Lessons from the Brain
As discussed at the conference, animal models may help define mechanisms of abnormal cognition. Mice that develop clinical lupus or are exposed to lupus autoantibodies (e.g., anti-DNA, antiphospholipid, and anti-NMDA) demonstrate behavioral changes and anatomic abnormalities that parallel those of human lupus. Time-specific disruption of the blood–brain barrier, leukoagglutination, thrombosis, microvascular injury, and autoantibody-mediated cell toxicity are plausible mechanisms of brain injury demonstrable in mice, and sometimes in men.

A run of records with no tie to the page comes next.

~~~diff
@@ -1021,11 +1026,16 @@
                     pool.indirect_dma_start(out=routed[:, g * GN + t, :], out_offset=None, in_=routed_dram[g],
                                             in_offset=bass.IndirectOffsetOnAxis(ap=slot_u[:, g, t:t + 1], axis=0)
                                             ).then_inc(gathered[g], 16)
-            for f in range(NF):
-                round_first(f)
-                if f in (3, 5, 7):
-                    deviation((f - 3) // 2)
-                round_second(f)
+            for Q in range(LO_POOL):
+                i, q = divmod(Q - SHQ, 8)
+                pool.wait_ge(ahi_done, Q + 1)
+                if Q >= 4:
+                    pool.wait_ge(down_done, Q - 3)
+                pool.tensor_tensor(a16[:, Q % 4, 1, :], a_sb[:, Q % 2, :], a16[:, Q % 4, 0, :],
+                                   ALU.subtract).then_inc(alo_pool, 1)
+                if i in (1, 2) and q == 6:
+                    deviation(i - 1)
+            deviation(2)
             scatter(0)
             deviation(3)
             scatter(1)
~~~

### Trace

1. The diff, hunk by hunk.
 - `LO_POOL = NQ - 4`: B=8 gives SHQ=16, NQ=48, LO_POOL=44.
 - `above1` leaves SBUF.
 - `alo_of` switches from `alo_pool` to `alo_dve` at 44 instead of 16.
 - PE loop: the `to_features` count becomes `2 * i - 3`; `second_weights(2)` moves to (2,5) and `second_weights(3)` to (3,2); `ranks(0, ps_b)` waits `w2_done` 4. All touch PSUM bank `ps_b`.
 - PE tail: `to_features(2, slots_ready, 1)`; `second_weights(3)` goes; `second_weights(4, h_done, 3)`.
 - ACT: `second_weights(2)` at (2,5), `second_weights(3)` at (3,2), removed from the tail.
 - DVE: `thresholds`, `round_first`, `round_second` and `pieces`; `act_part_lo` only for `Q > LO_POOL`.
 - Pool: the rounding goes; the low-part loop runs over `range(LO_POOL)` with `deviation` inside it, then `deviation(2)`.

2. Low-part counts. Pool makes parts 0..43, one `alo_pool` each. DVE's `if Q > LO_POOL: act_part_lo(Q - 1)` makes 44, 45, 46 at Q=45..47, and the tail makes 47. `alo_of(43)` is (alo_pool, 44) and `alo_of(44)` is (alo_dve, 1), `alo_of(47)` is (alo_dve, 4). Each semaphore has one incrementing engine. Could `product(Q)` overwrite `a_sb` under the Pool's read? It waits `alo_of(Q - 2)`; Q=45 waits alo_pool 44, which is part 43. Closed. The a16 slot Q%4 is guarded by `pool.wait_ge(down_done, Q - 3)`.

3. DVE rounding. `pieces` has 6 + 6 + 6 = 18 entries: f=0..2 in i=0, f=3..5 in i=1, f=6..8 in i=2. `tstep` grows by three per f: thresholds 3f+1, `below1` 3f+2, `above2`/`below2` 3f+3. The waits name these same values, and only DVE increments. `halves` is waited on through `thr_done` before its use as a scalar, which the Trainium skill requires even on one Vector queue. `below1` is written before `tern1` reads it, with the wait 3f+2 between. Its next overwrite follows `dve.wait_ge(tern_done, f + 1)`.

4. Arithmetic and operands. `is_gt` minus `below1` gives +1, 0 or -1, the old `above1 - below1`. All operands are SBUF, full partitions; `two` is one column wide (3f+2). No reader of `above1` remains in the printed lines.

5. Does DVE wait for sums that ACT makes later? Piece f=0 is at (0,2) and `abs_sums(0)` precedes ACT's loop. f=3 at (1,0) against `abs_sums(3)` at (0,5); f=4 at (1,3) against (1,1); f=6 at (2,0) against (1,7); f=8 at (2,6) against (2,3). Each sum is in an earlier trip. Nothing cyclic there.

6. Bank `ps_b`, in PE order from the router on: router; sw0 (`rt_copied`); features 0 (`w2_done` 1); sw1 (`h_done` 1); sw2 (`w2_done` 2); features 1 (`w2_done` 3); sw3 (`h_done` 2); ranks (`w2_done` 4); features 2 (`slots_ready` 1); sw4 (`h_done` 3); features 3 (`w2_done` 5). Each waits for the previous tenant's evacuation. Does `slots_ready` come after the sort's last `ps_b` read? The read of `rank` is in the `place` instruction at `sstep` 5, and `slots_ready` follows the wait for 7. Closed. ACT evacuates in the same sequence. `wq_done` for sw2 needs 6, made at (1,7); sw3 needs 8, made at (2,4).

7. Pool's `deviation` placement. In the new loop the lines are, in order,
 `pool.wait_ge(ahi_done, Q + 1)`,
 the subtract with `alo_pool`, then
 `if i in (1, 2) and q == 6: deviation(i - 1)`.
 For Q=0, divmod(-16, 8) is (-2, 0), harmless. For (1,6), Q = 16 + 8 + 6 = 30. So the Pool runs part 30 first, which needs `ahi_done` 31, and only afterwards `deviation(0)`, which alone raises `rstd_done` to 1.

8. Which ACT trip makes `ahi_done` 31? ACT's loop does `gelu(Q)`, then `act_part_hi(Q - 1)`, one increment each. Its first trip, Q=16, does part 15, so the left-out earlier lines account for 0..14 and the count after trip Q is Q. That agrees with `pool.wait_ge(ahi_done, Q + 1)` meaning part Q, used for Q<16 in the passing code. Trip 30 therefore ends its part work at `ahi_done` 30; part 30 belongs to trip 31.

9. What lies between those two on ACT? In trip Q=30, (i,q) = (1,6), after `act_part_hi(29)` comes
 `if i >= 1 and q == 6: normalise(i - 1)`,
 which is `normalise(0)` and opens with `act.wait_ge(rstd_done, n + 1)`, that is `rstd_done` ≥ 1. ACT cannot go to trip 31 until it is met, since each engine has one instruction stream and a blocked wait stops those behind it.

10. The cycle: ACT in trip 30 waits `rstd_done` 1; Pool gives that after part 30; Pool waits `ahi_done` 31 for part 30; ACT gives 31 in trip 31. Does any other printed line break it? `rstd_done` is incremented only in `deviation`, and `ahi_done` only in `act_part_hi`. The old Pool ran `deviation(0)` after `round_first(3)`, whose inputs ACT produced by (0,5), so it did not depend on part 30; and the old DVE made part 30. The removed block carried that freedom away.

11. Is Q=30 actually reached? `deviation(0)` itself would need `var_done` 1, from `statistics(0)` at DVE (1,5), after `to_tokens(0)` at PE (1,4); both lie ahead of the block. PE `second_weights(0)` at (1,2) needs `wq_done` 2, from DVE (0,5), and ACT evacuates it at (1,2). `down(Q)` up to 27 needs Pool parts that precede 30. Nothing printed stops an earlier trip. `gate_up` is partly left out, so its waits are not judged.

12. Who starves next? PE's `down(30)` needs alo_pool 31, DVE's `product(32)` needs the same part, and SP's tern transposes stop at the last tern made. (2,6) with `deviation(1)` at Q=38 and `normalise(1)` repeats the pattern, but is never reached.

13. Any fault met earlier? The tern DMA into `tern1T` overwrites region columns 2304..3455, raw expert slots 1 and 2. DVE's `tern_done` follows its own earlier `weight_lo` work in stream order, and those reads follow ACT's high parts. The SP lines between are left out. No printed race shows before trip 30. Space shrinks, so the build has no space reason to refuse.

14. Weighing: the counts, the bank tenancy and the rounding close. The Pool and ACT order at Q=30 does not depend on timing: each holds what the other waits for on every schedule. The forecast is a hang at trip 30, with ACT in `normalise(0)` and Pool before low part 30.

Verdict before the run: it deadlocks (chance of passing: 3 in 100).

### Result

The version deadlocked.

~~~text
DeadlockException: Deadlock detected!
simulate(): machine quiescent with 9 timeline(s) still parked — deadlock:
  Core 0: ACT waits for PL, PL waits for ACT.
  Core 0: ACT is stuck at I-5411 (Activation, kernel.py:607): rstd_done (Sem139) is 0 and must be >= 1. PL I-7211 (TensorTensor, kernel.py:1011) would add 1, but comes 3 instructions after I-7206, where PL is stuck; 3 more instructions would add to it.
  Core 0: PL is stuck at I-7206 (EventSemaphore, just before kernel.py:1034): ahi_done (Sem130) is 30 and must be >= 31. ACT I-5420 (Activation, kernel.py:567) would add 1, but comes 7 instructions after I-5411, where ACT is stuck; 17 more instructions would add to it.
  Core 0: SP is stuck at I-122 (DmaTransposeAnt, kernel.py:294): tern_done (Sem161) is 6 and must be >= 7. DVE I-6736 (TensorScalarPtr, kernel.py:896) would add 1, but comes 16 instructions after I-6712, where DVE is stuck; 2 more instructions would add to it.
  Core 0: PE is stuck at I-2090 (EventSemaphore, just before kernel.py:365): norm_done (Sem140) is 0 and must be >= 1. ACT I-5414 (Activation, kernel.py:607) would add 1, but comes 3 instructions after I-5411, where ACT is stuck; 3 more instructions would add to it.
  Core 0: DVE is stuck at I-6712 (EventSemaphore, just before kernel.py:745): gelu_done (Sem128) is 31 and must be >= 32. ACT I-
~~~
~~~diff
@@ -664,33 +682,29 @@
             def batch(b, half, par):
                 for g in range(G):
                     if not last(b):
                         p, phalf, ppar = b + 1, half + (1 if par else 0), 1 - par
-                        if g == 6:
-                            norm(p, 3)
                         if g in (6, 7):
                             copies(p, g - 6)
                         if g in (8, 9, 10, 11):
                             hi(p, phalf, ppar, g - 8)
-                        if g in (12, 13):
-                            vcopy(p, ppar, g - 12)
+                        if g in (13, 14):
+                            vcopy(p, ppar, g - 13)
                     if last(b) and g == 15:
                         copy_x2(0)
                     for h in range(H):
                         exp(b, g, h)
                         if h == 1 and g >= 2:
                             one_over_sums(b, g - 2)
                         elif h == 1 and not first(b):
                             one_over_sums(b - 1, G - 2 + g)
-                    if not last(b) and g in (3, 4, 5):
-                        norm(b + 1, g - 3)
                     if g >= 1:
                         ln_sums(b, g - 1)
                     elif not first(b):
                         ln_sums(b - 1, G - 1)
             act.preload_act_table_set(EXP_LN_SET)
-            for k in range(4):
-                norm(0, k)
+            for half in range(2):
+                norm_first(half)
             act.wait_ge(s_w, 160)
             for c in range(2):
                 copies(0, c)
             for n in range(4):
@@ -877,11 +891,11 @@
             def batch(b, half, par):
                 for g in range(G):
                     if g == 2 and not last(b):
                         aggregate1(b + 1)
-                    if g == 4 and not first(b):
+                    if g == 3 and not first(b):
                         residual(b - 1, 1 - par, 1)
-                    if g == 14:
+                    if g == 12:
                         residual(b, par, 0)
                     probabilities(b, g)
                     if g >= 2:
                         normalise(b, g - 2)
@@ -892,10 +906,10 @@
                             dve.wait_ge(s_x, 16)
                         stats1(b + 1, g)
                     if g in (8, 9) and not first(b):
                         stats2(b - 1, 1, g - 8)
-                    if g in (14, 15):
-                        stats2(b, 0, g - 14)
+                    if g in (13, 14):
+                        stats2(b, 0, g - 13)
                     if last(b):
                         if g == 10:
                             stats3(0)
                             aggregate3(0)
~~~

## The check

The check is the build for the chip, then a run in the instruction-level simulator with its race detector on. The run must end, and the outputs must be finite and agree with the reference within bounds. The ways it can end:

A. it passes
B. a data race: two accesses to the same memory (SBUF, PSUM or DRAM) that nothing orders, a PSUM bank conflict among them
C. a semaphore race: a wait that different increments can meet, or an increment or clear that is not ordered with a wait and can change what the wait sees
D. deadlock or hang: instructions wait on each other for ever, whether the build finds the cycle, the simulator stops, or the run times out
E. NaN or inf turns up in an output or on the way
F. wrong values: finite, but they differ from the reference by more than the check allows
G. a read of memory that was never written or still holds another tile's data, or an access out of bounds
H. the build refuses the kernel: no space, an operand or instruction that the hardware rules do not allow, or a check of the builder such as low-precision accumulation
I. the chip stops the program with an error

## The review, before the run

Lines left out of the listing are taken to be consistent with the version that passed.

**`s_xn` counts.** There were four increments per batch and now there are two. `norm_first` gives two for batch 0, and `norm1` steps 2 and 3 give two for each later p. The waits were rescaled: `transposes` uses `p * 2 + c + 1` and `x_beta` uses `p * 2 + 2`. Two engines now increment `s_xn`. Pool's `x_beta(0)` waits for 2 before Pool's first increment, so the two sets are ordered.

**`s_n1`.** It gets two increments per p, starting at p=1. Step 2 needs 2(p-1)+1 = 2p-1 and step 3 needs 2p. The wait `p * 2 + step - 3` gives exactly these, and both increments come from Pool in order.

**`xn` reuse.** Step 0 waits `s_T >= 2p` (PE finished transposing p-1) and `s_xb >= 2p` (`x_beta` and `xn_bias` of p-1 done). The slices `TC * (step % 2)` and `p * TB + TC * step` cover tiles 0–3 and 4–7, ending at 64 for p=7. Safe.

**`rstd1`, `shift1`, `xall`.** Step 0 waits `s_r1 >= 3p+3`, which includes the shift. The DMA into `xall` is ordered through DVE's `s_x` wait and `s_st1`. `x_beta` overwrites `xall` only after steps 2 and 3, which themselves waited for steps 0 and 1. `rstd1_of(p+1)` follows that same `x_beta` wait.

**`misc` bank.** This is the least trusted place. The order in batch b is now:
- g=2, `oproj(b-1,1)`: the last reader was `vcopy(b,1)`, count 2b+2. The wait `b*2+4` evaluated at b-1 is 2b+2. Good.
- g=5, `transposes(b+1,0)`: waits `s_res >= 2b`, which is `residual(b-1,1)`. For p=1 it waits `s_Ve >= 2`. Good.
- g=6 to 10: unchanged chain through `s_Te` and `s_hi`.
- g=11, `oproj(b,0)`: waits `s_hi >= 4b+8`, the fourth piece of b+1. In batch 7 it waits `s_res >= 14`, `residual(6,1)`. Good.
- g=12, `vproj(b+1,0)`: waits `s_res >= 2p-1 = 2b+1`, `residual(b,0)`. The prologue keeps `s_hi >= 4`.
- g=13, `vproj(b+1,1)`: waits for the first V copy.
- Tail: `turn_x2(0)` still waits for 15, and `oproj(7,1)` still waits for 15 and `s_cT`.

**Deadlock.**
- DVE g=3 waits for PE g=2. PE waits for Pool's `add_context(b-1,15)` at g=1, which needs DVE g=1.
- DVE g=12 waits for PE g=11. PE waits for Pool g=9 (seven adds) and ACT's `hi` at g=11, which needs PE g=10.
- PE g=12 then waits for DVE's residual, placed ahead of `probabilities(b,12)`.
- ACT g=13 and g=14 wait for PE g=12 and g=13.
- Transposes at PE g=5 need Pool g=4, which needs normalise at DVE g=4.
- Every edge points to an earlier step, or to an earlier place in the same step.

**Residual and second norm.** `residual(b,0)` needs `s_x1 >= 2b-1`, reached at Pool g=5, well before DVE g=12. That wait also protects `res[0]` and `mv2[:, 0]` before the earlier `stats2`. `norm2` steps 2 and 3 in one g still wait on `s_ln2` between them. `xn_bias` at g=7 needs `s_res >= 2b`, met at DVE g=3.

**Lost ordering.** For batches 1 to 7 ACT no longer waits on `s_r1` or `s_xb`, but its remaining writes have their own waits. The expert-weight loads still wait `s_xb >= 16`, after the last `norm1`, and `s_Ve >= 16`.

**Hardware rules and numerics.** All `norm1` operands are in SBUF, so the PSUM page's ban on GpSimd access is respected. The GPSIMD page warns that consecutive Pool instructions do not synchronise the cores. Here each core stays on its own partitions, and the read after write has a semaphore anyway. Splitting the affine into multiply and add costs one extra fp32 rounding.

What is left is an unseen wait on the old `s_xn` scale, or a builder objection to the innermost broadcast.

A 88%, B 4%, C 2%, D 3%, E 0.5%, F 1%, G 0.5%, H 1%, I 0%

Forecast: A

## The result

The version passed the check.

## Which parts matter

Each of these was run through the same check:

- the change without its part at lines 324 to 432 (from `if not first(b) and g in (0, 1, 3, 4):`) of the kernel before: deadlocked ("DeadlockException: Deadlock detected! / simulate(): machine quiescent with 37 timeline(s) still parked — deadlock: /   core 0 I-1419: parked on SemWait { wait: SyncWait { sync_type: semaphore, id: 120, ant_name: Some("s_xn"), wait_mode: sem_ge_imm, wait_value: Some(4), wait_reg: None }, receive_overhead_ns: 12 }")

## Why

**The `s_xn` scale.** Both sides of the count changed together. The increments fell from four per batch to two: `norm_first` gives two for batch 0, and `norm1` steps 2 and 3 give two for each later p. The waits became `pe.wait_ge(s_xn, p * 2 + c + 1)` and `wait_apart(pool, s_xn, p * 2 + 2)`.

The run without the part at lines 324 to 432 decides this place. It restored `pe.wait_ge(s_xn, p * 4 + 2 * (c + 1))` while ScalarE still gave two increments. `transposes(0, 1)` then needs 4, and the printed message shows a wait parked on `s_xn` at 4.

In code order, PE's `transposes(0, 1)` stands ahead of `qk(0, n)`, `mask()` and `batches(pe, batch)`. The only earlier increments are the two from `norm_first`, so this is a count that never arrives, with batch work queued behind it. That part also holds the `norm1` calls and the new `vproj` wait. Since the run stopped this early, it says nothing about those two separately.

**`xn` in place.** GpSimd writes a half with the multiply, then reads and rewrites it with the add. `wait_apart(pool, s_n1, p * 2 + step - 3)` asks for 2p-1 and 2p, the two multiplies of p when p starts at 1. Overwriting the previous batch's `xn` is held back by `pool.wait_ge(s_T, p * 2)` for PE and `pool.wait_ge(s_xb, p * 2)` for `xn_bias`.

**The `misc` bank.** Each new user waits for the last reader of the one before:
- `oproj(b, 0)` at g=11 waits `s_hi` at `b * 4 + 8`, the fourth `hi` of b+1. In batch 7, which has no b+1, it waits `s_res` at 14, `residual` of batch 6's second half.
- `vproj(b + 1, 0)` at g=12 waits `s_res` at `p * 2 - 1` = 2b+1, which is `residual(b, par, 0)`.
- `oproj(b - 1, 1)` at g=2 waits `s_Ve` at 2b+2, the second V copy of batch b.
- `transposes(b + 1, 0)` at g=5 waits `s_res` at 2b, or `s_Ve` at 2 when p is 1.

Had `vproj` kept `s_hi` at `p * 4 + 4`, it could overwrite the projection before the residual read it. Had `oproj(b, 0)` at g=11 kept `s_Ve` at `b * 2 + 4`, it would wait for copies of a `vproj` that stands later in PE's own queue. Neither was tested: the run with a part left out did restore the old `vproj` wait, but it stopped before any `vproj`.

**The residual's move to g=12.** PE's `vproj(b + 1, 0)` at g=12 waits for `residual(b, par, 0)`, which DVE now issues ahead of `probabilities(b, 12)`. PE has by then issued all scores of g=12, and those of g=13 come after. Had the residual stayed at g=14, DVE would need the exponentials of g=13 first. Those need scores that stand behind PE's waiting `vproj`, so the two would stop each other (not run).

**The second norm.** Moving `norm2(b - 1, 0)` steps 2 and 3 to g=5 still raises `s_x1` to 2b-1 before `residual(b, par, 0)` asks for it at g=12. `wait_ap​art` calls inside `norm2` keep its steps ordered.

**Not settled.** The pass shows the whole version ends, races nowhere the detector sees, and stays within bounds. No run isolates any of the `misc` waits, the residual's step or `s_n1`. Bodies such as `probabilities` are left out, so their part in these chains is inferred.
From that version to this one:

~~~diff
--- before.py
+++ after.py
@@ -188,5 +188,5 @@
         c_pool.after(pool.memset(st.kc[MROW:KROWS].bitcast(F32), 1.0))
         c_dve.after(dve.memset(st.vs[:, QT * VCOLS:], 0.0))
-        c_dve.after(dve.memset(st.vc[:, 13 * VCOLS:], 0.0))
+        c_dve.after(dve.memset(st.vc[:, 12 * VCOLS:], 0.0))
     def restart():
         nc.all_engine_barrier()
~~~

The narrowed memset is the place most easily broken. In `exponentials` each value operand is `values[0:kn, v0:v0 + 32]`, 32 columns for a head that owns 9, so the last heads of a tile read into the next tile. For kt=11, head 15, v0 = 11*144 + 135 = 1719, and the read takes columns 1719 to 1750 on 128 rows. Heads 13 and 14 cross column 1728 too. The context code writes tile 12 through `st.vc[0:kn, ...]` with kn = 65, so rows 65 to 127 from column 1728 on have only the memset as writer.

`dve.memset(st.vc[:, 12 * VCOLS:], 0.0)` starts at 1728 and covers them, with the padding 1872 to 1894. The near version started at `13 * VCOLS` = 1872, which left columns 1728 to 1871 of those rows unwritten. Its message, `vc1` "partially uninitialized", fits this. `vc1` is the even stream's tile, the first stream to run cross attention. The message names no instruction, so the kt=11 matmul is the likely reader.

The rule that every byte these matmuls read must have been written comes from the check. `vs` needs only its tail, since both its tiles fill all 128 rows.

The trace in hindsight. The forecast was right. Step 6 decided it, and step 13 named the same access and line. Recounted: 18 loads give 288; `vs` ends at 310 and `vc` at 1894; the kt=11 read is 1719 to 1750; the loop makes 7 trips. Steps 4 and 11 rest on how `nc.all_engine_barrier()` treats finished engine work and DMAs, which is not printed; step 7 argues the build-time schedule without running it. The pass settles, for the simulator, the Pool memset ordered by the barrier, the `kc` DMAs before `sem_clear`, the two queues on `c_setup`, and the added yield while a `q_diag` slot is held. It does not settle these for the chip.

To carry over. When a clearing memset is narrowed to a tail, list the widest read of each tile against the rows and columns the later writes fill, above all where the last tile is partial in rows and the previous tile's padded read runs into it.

The Mary Kirkland Center conference’s discussion of animal and human neurobiological, behavioral, and imaging information about cognition concluded that white-matter injury (interfering with brain interconnections) may be more important in lupus than is gray-matter injury, and that immunologically driven brain injury is focal for reasons not yet understood. White-matter damage, particularly in the frontal area, can parallel neuropsychologically defined global deficits of attention and executive function, and is demonstrable on MRI or DTI. Longitudinal studies suggest that cognitive dysfunction in lupus is more likely transient and reversible than permanent.
The Mary Kirkland Center conference led to the following ideas that could inform future research: Due to the wide variability of cognitive symptoms and innate capacities among patients with lupus, longitudinal study of small numbers of individual patients may be more informative than cross-sectional studies of large patient groups. Because patients’ descriptions of cognitive symptoms are clues to anatomic localization, attention to the details of responses in neuropsychological tests offers noninvasive, inexpensive opportunities for deeper study. Finally, novel experimental cognitive tests may be specifically applicable to lupus.
The Future of Cognitive Research in Lupus
As in other disorders with white-matter pathology—such as HIV and multiple sclerosis—cognitive dysfunction in lupus may represent primarily reduced brain efficiency and not reduced brain function. Thus, continued attention to white-matter function with neuroimaging techniques such as DTI may lead to new insights into pathogenesis and approaches to therapy. Conference participants also agreed that elucidating the basis of focal lesions—such as hyperintense lesions on MRI or focal hippocampal disease—may be more informative for both diagnosis and research than the assumption that lupus cognitive dysfunction is definable by serological or cerebrospinal fluid tests. Recognizing the potential reversibility of early lesions offers hope for new treatments and improved outcomes.
In the same way that rheumatologists now distinguish different types of glomerulonephritis or skin disease in lupus, in the future we may distinguish among the many types and mechanisms of brain injury as well. Until we fully understand the meaning of cognitive dysfunction, clinicians should know that no single immunological or imaging study currently defines cognitive dysfunction in SLE. The abnormalities are real and prominent, but intelligent use of all available diagnostic tools is still required to assess a single patient.
Dr. Lockshin is director of the Barbara Volcker Center for Women and Rheumatic Disease and co-director of the Mary Kirkland Center for Lupus Research at the Hospital for Special Surgery. Dr. Kozora is professor of medicine at National Jewish Health in Denver.